I had a similar error. The problem had to do with the child and parent table not having the same charset and collation. This can be fixed by appending ENGINE = InnoDB DEFAULT CHARACTER SET = utf8;

CREATE TABLE IF NOT EXISTS `country` (`id` INT(11) NOT NULL AUTO_INCREMENT,...) ENGINE = InnoDB DEFAULT CHARACTER SET = utf8;

... on the SQL statement means that there is some missing code.

Upvotes: 2

rkawano
rkawano

Reputation: 2503

In my case, it happened when one table is InnoB and other is MyISAM. Changing engine of one table, through MySQL Workbench, solves for me.

Upvotes: 1

3xCh1_23
3xCh1_23

Reputation: 1499

MyISAM has been just mentioned.

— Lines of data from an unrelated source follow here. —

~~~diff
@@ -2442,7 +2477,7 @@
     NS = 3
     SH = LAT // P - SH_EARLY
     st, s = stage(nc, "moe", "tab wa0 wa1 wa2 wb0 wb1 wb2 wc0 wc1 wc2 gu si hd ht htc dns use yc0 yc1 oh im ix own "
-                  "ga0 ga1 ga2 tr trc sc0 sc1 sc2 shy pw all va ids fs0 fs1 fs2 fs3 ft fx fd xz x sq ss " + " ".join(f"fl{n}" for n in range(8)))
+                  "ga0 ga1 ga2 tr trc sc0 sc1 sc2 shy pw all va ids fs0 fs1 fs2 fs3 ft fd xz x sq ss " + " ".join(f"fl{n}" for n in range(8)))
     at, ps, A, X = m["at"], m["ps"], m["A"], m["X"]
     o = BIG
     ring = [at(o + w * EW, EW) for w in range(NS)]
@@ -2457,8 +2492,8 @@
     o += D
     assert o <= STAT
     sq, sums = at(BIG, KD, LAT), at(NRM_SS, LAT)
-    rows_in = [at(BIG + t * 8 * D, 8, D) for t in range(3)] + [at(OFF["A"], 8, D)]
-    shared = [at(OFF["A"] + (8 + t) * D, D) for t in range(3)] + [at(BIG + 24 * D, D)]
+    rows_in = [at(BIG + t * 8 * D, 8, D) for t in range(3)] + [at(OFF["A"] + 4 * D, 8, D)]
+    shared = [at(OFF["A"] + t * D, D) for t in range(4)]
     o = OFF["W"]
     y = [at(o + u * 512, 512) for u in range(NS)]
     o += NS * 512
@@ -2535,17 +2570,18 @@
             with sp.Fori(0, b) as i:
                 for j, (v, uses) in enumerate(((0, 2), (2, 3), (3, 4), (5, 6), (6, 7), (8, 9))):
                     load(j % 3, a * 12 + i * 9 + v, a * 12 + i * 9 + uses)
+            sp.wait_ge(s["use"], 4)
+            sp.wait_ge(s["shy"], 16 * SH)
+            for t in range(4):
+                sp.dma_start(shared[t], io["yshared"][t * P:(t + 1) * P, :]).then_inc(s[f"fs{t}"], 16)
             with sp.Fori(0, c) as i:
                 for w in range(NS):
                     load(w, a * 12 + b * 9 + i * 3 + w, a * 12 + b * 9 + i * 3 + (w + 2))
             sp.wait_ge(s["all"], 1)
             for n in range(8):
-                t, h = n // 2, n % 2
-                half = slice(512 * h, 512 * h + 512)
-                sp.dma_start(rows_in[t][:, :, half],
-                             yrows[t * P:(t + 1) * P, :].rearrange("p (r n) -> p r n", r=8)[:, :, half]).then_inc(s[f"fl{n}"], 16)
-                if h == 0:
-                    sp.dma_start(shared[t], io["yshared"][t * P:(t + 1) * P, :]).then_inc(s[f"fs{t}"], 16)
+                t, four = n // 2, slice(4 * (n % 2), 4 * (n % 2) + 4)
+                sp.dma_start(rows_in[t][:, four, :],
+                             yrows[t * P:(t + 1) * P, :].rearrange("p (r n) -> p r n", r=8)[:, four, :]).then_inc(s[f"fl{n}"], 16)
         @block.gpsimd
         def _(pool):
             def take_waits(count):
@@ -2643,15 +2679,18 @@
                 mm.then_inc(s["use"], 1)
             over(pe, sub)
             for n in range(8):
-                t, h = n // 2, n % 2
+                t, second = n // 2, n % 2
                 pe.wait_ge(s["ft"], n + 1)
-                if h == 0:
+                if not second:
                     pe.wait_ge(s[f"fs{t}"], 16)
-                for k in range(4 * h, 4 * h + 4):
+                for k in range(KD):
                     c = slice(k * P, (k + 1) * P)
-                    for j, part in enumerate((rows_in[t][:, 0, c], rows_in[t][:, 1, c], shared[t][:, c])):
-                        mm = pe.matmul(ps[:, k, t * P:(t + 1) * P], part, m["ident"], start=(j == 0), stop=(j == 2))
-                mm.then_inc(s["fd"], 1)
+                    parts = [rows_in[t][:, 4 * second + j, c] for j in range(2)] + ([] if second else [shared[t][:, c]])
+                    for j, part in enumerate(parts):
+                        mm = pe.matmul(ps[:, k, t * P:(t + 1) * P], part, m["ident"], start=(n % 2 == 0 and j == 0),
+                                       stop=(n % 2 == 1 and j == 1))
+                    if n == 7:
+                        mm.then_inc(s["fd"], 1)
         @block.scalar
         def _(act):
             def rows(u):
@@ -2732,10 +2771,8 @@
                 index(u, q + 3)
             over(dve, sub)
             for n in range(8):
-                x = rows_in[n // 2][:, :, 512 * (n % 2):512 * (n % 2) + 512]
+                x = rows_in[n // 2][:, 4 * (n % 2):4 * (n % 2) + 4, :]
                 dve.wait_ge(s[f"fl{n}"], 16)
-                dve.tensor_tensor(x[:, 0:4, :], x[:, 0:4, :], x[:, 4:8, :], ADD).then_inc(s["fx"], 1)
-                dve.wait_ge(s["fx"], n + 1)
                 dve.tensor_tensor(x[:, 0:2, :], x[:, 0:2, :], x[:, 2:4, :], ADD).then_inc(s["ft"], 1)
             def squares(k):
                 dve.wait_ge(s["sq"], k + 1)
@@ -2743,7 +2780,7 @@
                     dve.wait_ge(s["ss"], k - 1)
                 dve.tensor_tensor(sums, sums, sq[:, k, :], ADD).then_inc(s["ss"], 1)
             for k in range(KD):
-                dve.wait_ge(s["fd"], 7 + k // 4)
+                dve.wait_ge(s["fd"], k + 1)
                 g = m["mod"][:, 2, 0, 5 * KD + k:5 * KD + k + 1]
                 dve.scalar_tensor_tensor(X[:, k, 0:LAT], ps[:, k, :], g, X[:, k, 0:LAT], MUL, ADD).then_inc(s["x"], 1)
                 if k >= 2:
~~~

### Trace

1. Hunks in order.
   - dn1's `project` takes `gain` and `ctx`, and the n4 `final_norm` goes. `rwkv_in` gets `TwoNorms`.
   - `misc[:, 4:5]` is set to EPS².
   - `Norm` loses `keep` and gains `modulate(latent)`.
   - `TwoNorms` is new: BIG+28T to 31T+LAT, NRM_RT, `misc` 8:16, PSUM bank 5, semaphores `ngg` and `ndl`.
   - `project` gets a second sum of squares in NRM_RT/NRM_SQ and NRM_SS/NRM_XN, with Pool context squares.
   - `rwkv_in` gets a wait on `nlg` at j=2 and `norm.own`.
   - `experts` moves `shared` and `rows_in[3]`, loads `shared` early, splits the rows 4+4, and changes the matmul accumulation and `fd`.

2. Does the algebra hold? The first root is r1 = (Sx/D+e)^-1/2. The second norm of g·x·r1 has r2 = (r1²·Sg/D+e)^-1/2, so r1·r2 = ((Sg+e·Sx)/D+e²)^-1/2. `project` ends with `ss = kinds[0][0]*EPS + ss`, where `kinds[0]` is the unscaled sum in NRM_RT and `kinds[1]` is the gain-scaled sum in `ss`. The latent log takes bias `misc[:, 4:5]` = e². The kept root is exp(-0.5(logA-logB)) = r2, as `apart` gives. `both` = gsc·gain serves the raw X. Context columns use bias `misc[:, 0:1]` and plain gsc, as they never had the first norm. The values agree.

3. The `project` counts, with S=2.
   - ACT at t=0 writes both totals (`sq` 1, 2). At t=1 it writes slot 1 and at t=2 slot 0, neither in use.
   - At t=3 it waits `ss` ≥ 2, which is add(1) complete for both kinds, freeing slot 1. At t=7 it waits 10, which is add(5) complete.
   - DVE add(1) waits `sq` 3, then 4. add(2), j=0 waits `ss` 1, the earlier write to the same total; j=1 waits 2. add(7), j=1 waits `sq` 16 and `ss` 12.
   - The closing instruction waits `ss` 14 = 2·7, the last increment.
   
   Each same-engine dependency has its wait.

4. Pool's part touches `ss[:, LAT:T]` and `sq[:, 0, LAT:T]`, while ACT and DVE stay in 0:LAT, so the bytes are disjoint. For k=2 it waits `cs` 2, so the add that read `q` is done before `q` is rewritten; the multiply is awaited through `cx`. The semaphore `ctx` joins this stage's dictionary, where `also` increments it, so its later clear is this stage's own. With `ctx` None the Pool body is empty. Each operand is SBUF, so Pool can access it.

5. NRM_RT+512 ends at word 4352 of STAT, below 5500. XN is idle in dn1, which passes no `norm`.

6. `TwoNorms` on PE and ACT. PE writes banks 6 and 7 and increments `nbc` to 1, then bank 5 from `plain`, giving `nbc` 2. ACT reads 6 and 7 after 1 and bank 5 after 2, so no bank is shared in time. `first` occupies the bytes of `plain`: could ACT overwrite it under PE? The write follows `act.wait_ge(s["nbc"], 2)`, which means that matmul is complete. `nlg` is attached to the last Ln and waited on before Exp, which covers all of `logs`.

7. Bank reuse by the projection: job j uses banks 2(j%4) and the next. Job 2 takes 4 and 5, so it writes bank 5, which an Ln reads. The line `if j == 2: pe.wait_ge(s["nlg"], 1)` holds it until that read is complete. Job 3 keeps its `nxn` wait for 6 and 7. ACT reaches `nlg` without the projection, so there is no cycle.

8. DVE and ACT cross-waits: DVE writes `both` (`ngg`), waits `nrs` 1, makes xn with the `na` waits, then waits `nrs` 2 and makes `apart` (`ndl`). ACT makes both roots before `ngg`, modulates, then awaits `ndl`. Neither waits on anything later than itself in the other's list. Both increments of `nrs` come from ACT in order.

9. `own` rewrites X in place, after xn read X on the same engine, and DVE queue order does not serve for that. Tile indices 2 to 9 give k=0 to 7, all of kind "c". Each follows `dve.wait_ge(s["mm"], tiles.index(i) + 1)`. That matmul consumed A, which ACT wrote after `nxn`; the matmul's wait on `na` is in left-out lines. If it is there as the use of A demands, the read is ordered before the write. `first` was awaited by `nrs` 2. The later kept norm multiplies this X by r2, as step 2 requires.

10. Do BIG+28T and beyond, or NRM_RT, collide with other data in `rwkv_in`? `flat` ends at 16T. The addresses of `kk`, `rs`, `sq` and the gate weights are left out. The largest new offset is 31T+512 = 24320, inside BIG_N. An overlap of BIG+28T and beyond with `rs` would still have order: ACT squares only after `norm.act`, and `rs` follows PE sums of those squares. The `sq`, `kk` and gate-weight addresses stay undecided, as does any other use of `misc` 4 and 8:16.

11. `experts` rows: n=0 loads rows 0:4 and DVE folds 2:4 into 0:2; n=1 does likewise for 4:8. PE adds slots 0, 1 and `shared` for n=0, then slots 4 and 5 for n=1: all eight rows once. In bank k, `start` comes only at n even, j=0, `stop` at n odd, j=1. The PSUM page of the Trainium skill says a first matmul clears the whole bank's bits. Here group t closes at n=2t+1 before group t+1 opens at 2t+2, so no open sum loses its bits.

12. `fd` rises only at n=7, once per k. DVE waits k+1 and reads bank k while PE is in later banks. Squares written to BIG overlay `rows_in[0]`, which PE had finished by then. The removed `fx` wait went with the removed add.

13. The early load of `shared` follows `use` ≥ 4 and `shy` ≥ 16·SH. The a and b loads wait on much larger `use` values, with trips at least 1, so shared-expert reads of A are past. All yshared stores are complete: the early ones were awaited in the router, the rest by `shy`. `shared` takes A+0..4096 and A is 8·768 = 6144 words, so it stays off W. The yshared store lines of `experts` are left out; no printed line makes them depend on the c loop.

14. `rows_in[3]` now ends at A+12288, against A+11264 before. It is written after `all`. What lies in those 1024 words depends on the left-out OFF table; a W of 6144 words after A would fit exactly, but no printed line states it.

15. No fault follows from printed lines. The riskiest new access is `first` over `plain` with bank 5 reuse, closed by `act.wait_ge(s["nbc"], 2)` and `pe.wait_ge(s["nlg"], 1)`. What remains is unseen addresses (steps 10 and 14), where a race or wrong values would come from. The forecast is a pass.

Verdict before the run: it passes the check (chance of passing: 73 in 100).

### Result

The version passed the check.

Simply try adding ENGINE=MyISAM DEFAULT CHARSET=latin1 AUTO_INCREMENT=2 ; at the end of a statement, assuming that your other tables were created with MyISAM.

CREATE TABLE IF NOT EXISTS `tablename` (
  `key` bigint(20) NOT NULL AUTO_INCREMENT,
  FOREIGN KEY `key` (`key`) REFERENCES `othertable`(`id`)
) ENGINE=MyISAM  DEFAULT CHARSET=latin1 AUTO_INCREMENT=2 ;

Upvotes: 1

happyhardik
happyhardik

Reputation: 25567

This could also happen when exporting your database from one server to another and the tables are listed in alphabetical order by default.
So, your first table could have a foreign key of another table that is yet to be created. In such cases, disable foreign_key_checks and create the database.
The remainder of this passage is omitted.